Unable to resolve identifier on netbeans

I'm keep getting this "Unable to resolve identifier file" message on netbeans.
I'm new in c and netbeans.
It was fine last night but somehow after rebooting my computer this message keep occurs.
Here's a code. What would be the problem?
#include <stdio.h>
#include <stdlib.h>
#include <string.h>
int main(int argc, char** argv) {
char filename[] = "text.dat";
char line[5];
FILE *file = fopen(filename, "r");
return 0;
}
I know this is an old post, but I ran into the same issue today. Don't be too quick to assume a compiler-supplied header file is defective. That is rarely the case, especially for headers such as stdio.h that have been around a long time.
Keep in mind that Netbeans code assistance references the includes used within your source code. Any macros that are used by the compiler must be defined to Netbeans. A file such as stdio.h may have conditional includes based on one or more macros. Unless Netbeans is aware of those macros it cannot apply them when it processes include files to provide code assistance. This would prevent conditional headers containing symbols from being loaded.
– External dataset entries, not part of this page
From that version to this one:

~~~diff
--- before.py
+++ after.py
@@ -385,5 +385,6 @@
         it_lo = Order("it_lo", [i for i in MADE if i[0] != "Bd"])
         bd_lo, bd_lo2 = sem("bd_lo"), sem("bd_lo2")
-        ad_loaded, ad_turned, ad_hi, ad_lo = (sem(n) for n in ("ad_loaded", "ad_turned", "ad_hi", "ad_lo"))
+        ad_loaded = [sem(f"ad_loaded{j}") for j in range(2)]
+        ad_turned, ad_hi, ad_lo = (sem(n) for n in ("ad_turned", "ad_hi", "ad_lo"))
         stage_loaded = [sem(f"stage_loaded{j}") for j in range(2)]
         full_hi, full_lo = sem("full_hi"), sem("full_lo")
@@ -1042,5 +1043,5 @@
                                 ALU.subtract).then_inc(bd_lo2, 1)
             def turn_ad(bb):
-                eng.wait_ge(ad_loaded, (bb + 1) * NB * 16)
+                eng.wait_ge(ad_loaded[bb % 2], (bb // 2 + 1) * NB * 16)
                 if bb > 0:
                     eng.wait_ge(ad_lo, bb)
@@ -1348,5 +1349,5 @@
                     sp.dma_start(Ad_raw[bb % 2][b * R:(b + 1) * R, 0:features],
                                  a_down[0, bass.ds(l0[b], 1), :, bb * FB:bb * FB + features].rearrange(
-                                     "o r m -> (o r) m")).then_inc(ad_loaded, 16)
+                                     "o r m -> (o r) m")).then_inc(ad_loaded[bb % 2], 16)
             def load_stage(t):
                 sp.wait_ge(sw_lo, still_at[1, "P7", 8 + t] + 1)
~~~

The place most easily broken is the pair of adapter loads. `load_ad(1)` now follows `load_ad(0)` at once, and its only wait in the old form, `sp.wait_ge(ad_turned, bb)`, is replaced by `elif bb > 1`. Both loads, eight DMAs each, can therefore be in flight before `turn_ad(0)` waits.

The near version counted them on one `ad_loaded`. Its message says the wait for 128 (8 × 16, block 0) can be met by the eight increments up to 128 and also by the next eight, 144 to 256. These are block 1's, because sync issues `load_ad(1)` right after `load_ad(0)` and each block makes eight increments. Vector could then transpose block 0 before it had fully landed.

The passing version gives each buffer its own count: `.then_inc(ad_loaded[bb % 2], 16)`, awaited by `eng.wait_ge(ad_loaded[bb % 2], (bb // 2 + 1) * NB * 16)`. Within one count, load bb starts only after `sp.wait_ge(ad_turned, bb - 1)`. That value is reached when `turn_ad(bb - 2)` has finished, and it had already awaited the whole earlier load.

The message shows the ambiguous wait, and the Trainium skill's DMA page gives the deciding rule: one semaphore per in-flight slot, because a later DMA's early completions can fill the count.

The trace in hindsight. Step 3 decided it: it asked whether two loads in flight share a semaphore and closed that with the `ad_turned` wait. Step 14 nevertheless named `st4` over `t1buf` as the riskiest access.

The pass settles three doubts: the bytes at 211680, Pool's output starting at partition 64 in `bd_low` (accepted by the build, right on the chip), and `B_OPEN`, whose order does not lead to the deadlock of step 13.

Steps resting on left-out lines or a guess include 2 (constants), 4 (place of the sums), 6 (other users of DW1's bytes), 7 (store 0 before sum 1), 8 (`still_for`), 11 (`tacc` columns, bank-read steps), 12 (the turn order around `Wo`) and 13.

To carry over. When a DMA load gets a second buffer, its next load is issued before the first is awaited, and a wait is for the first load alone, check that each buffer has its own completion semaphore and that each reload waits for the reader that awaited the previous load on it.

For example, today I saw that an include file I use has many conditional includes and the symbols Netbeans reported it could not resolve were defined in those files. Knowing that I was building for a particular processor I determined the macro needed for the proper file to be included within . I then defined that macro in Project Properties/Code Assistance/C Compiler/Preprocessor Definitions. At that point Netbeans was able to resolve the symbols.